▶ Problem requirements
Where the line with "- The stall of ScalarE." appears below, start writing out lines exactly, and finish with the line with "- The start of the keys.", which is included; write out nothing else.

▶ Information provided
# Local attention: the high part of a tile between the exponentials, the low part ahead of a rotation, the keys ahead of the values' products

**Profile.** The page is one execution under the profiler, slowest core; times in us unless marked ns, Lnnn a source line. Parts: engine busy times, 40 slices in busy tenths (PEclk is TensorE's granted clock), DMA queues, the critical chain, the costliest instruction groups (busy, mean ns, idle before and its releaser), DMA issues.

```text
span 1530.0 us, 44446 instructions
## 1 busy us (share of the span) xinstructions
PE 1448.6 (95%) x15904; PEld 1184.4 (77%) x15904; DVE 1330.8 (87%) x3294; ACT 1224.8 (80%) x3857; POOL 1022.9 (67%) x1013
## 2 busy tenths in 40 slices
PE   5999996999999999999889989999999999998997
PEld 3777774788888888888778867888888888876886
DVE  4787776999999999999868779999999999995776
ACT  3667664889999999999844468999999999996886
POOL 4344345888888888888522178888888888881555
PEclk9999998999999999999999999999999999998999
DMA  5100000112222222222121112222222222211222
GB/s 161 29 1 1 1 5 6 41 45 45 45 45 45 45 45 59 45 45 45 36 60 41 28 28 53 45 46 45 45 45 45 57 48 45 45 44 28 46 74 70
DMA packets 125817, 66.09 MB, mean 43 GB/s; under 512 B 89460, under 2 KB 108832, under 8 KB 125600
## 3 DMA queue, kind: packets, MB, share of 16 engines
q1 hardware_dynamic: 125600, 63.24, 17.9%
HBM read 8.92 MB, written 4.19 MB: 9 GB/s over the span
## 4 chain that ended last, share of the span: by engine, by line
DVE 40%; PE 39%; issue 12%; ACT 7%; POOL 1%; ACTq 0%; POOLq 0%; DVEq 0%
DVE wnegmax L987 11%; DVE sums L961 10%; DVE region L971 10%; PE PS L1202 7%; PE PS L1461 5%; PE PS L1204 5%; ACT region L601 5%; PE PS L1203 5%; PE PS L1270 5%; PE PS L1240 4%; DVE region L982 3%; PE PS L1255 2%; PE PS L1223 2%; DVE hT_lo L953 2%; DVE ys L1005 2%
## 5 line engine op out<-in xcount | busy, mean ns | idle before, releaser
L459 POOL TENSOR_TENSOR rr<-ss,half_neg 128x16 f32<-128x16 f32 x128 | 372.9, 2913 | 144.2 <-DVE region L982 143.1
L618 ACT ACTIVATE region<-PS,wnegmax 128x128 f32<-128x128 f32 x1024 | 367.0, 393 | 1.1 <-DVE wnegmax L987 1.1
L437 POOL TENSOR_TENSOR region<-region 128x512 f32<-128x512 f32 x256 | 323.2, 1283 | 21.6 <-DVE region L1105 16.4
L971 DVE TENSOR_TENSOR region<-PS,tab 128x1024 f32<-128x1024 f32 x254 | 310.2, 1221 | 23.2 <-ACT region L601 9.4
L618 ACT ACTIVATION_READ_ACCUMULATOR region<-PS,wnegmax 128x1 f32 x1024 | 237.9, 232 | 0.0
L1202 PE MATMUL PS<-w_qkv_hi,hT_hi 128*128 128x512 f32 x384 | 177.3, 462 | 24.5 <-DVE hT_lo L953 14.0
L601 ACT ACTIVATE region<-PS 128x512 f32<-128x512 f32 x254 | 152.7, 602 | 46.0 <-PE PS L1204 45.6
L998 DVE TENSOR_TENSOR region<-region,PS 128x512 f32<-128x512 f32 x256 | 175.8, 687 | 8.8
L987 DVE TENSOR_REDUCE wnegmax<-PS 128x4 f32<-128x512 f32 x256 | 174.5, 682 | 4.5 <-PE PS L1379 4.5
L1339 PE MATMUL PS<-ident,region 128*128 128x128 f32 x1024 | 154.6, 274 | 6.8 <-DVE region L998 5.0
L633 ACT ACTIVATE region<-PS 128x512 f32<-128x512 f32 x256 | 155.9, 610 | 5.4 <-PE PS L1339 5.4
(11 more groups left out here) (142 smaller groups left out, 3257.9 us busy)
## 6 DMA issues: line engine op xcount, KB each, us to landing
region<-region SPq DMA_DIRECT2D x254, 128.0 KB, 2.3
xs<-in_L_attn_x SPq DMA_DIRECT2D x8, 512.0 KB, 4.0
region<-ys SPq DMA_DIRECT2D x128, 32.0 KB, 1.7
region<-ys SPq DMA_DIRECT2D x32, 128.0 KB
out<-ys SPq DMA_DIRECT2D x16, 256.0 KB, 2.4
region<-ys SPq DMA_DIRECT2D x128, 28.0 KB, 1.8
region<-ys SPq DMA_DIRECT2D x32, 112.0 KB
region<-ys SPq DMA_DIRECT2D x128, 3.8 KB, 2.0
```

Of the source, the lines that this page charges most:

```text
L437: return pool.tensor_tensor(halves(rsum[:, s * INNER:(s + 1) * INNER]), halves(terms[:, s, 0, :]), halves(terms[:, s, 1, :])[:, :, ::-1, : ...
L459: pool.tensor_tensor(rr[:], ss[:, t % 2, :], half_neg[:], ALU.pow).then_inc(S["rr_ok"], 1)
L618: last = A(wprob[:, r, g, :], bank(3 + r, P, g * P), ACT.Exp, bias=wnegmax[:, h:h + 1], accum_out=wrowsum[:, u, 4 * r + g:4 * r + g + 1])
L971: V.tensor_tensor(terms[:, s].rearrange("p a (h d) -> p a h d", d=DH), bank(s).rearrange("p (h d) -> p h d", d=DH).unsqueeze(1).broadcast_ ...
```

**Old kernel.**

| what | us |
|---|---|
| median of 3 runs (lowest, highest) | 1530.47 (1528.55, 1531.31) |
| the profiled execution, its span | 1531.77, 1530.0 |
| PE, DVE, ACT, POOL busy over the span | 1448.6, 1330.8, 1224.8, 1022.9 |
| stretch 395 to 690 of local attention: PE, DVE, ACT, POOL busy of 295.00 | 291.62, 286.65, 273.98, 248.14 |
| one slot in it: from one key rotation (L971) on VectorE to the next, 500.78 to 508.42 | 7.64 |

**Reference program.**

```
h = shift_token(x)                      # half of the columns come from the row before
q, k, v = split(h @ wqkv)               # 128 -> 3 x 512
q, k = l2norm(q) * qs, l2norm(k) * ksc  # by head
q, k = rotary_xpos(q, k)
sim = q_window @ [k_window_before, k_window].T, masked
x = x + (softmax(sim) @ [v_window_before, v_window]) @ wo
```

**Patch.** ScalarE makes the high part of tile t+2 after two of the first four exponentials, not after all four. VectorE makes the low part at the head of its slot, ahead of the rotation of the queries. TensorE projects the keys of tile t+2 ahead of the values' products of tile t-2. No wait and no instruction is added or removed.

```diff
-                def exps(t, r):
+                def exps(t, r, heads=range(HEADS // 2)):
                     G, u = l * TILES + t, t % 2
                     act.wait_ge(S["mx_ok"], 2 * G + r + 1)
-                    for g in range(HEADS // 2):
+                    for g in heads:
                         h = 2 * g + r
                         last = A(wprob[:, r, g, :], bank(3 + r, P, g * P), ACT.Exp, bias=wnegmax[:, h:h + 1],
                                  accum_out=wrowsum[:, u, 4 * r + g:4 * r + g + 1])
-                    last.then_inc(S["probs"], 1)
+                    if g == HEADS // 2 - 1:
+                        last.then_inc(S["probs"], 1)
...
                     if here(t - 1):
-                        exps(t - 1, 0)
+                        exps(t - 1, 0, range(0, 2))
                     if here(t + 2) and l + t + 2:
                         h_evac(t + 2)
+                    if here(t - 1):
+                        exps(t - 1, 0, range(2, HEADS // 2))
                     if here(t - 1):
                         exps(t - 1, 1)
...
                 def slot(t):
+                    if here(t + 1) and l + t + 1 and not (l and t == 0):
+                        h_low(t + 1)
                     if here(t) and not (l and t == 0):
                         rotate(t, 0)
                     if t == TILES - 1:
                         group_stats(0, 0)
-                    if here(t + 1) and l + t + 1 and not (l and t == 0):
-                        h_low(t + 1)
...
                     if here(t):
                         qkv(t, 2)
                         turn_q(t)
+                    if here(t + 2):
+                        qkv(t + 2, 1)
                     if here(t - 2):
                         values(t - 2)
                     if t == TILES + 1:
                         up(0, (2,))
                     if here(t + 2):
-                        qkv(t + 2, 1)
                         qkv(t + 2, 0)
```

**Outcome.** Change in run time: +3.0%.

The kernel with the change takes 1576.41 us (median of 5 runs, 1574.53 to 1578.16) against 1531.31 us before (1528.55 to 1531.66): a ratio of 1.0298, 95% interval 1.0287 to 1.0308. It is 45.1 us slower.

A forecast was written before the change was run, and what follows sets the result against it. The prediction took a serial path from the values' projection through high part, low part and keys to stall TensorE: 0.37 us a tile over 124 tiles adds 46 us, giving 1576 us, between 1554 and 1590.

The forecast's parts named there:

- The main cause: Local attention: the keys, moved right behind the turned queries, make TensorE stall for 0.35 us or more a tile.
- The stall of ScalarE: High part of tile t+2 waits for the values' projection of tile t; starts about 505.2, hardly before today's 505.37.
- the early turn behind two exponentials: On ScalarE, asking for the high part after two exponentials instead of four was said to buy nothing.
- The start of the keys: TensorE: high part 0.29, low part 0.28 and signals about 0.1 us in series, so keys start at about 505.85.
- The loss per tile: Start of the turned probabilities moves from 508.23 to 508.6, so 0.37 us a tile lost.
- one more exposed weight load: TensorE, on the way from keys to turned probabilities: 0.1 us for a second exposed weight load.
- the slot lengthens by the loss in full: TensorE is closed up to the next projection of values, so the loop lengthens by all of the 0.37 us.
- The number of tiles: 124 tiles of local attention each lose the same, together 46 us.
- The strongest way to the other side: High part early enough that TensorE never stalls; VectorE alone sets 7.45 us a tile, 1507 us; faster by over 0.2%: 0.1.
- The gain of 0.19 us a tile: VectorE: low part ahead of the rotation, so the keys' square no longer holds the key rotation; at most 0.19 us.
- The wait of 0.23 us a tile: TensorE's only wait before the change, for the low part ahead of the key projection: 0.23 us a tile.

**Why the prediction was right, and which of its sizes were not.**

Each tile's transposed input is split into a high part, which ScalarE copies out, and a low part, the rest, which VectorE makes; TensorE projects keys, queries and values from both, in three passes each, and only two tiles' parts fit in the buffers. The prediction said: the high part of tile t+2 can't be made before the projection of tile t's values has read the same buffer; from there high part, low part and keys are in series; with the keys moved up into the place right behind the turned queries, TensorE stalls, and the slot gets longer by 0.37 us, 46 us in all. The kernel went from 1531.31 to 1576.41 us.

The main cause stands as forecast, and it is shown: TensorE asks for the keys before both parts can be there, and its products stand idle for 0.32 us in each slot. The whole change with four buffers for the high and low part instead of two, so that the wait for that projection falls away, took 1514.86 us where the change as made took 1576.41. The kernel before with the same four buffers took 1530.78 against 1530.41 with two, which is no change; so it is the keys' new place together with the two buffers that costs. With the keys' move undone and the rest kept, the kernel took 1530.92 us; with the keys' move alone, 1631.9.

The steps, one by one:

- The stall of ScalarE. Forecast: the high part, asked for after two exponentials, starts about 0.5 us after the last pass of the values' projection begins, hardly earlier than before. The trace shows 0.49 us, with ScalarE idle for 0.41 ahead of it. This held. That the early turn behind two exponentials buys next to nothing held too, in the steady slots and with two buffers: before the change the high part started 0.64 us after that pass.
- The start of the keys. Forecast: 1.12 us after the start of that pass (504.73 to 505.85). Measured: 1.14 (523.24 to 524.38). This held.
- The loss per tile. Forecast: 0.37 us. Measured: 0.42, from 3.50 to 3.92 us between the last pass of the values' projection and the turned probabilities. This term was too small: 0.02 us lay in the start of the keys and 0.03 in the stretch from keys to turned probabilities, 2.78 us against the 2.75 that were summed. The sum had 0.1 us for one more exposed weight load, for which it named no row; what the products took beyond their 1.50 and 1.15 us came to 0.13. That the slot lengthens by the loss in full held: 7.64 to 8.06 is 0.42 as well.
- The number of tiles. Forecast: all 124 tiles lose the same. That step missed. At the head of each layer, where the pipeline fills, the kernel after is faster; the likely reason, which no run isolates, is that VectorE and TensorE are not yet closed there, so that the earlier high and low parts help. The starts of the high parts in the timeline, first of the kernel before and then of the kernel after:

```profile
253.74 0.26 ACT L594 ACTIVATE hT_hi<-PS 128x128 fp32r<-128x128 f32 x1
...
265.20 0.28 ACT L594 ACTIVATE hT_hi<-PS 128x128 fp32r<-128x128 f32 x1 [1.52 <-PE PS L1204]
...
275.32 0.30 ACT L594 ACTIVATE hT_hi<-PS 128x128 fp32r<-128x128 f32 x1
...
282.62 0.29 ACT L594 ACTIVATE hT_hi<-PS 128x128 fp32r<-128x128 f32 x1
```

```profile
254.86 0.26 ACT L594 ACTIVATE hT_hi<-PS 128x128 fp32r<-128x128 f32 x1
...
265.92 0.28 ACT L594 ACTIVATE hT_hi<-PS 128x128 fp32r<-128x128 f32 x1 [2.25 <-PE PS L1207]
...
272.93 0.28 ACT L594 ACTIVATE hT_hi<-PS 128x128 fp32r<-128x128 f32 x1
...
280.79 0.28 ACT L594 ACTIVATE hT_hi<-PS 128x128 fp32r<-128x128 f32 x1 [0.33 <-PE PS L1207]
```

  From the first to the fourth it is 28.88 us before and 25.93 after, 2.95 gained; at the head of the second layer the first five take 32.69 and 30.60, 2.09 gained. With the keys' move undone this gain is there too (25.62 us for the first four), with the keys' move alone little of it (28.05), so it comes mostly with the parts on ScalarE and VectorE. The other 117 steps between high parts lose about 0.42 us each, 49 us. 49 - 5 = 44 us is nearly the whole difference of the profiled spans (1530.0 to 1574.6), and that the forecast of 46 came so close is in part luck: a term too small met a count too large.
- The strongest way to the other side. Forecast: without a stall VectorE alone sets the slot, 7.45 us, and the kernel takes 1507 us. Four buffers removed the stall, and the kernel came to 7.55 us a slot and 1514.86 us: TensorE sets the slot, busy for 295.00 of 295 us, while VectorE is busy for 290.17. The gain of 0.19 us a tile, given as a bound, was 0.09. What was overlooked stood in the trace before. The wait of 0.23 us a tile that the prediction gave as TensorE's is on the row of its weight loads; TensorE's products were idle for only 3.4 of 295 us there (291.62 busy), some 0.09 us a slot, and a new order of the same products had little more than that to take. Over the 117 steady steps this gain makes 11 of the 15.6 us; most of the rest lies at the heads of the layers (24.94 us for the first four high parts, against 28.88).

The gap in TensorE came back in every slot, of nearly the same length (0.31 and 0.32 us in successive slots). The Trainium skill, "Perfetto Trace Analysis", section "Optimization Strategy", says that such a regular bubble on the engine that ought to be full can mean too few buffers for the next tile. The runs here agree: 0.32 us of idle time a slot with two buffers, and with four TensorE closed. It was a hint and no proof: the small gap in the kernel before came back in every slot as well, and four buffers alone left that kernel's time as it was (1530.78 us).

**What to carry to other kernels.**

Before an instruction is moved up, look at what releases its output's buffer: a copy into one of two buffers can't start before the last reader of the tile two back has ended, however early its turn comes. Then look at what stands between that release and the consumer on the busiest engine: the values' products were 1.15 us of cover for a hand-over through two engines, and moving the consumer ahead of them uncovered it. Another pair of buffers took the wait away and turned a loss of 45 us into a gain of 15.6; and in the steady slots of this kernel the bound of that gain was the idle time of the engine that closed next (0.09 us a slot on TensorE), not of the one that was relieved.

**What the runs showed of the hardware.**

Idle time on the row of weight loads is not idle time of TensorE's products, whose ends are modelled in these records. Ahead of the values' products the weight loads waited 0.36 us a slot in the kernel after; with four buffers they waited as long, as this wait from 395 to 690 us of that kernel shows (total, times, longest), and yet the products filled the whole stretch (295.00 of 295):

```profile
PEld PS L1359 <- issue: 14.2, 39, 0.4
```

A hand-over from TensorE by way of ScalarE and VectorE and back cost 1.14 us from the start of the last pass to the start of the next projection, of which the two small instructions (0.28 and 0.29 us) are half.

▶ Response for this exercise
- The stall of ScalarE. Forecast: the high part, asked for after two exponentials, starts about 0.5 us after the last pass of the values' projection begins, hardly earlier than before. The trace shows 0.49 us, with ScalarE idle for 0.41 ahead of it. This held. That the early turn behind two exponentials buys next to nothing held too, in the steady slots and with two buffers: before the change the high part started 0.64 us after that pass.
- The start of the keys. Forecast: 1.12 us after the start of that pass (504.73 to 505.85). Measured: 1.14 (523.24 to 524.38). This held.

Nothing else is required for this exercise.